*** Record extracts ***

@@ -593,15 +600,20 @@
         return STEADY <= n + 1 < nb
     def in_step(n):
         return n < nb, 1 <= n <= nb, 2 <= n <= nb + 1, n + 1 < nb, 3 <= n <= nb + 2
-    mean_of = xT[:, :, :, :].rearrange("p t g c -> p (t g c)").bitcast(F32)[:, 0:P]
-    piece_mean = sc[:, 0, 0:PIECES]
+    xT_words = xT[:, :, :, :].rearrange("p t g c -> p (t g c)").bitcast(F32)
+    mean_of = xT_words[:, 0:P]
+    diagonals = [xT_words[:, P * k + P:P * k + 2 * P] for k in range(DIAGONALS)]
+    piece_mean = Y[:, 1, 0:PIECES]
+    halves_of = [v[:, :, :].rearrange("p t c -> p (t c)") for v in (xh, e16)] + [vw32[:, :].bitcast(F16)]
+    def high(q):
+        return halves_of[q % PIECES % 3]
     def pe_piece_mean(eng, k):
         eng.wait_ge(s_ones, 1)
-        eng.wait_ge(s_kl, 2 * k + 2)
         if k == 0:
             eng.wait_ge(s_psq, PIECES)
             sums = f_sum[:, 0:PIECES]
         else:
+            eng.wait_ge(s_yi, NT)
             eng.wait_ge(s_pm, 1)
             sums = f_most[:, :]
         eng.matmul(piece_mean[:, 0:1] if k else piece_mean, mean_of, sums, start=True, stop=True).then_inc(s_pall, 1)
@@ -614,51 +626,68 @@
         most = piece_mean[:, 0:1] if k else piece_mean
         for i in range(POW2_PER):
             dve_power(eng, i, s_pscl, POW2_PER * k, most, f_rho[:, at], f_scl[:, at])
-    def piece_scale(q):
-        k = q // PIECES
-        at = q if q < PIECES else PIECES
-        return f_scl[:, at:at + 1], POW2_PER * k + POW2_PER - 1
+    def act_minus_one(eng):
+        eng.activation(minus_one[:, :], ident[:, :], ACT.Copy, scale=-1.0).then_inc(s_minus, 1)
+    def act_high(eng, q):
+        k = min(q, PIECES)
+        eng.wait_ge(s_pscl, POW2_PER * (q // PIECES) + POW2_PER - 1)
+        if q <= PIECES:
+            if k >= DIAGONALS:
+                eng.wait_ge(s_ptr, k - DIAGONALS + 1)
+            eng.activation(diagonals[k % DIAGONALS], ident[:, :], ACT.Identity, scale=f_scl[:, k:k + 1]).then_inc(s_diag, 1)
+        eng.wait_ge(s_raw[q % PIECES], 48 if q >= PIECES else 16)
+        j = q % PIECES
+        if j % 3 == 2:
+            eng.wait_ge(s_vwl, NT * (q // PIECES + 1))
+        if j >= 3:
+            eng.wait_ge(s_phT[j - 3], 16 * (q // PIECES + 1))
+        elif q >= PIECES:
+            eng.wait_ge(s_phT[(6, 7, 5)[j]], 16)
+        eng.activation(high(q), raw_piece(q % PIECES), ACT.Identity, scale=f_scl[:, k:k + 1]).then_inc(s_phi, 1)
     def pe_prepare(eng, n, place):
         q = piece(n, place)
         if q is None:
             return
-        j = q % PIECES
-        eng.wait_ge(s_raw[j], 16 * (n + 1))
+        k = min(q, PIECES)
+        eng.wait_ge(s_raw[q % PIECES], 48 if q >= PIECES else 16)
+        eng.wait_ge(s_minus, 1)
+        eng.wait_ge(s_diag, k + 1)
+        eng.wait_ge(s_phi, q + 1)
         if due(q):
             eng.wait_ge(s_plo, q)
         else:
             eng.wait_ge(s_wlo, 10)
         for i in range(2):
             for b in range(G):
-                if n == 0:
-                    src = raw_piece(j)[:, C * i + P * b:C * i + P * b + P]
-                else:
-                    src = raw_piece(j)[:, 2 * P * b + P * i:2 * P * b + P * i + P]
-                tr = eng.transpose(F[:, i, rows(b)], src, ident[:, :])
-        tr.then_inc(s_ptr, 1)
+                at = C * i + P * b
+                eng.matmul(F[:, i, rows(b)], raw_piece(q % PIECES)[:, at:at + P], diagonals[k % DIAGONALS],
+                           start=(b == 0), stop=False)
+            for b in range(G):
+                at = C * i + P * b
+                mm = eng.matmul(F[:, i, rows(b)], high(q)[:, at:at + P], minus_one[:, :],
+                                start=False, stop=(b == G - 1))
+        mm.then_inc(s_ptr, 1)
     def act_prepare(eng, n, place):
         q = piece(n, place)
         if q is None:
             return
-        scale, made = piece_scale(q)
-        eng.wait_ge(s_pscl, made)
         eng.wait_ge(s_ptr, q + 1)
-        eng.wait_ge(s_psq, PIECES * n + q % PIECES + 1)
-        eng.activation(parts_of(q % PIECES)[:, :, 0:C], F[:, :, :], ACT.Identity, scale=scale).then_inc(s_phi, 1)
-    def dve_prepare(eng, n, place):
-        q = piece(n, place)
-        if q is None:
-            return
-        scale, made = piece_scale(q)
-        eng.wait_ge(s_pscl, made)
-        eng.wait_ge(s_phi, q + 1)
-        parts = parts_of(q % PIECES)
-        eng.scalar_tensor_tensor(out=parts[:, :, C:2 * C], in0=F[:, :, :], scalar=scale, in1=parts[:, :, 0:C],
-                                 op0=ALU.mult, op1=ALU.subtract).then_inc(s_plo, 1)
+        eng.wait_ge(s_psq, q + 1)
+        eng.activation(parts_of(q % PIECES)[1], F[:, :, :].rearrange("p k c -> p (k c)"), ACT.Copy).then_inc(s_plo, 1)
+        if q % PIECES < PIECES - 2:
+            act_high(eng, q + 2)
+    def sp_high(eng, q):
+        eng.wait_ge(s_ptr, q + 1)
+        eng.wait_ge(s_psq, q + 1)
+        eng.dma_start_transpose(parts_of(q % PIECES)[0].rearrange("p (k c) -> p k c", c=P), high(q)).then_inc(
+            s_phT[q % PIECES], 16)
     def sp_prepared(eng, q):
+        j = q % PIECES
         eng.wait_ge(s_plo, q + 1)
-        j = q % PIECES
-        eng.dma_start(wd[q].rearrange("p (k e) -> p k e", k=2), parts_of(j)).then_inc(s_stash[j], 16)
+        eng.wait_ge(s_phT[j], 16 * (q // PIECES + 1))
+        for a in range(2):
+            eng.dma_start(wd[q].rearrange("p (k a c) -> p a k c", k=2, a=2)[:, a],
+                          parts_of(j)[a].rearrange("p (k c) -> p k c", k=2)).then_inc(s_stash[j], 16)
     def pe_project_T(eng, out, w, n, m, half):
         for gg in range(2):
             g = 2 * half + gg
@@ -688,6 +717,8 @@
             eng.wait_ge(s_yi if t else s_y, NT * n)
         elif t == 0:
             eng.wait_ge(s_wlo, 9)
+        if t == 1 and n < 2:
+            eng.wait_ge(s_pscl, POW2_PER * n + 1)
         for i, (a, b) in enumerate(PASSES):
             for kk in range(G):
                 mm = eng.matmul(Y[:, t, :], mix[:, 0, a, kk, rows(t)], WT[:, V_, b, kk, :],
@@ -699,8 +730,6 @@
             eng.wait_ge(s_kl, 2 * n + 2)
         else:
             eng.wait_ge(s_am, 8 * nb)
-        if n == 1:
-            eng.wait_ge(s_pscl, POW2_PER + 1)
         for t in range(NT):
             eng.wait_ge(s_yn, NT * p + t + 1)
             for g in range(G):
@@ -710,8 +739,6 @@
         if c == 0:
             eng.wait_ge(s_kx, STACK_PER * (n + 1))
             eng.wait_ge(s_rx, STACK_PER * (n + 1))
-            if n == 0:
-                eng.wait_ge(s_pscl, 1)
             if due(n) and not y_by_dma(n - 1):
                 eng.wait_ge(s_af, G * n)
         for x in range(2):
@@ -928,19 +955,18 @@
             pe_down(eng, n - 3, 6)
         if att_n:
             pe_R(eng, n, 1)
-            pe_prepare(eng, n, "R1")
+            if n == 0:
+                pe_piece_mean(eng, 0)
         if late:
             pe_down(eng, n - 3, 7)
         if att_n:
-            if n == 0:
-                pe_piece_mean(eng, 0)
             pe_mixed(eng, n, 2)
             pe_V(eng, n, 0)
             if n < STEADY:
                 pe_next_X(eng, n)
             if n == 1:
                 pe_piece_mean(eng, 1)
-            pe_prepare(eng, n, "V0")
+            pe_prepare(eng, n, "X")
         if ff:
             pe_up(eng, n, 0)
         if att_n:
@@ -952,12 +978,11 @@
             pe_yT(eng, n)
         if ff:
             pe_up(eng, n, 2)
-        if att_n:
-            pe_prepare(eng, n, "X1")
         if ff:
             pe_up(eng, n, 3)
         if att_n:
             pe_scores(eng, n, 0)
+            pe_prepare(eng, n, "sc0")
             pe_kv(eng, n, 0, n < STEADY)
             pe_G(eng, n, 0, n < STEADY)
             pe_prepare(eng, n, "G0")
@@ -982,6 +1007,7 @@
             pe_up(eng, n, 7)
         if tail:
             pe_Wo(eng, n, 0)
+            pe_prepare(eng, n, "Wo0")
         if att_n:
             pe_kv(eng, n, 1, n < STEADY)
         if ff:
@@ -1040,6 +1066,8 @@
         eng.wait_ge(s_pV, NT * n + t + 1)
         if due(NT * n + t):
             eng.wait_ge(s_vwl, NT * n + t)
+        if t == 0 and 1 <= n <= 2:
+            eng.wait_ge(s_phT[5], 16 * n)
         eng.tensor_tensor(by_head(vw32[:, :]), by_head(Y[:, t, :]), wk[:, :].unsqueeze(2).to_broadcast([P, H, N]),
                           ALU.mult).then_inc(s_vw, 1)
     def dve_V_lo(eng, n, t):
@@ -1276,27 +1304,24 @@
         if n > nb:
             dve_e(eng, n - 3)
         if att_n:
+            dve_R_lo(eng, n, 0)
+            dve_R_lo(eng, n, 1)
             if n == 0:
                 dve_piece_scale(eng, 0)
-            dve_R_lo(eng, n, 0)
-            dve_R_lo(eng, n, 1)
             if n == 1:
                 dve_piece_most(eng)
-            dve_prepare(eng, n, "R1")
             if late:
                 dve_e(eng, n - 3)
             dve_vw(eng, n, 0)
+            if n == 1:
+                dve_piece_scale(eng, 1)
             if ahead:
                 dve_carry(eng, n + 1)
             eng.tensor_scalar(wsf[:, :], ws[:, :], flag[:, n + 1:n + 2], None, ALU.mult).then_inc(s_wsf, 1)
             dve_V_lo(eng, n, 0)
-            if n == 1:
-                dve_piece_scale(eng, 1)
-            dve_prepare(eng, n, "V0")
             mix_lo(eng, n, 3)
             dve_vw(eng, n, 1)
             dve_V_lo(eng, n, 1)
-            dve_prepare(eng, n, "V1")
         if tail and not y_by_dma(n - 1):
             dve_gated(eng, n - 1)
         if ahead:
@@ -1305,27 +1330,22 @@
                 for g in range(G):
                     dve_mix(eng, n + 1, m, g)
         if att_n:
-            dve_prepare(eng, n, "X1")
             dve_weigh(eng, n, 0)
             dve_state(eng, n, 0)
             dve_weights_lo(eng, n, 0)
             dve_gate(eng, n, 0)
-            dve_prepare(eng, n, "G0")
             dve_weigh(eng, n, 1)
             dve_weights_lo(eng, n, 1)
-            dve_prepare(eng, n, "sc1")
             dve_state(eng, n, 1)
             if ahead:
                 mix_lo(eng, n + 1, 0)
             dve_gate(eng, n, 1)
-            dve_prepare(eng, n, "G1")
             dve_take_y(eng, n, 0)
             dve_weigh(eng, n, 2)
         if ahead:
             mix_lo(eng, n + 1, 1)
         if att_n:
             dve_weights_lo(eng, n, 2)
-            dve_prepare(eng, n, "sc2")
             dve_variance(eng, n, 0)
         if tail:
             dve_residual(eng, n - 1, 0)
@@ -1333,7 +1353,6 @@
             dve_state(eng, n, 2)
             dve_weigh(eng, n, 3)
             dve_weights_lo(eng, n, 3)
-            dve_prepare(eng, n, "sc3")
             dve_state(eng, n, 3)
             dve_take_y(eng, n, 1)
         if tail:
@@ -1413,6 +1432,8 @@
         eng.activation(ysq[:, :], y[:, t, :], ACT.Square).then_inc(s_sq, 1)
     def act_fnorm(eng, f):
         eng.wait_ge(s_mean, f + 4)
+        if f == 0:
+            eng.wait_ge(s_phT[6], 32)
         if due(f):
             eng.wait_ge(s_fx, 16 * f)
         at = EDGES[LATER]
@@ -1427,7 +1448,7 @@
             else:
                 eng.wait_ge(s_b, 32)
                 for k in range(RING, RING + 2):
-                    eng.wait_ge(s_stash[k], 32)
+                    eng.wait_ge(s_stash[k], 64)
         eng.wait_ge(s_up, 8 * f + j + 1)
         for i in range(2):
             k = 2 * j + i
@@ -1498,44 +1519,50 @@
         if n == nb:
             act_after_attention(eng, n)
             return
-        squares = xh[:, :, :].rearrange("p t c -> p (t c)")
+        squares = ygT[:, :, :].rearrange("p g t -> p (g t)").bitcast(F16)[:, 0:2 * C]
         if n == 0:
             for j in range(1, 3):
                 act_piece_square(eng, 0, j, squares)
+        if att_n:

*** End of Record extracts ***

- _Task instructions_
Copy the lines above exactly. Start with the line containing "dve_gated(eng, n - 1)", end with the line containing "dve_state(eng, n, 2)", and include both.

- _Response to this task_
             dve_gated(eng, n - 1)
         if ahead:
@@ -1305,27 +1330,22 @@
                 for g in range(G):
                     dve_mix(eng, n + 1, m, g)
         if att_n:
-            dve_prepare(eng, n, "X1")
             dve_weigh(eng, n, 0)
             dve_state(eng, n, 0)
             dve_weights_lo(eng, n, 0)
             dve_gate(eng, n, 0)
-            dve_prepare(eng, n, "G0")
             dve_weigh(eng, n, 1)
             dve_weights_lo(eng, n, 1)
-            dve_prepare(eng, n, "sc1")
             dve_state(eng, n, 1)
             if ahead:
                 mix_lo(eng, n + 1, 0)
             dve_gate(eng, n, 1)
-            dve_prepare(eng, n, "G1")
             dve_take_y(eng, n, 0)
             dve_weigh(eng, n, 2)
         if ahead:
             mix_lo(eng, n + 1, 1)
         if att_n:
             dve_weights_lo(eng, n, 2)
-            dve_prepare(eng, n, "sc2")
             dve_variance(eng, n, 0)
         if tail:
             dve_residual(eng, n - 1, 0)
@@ -1333,7 +1353,6 @@
             dve_state(eng, n, 2)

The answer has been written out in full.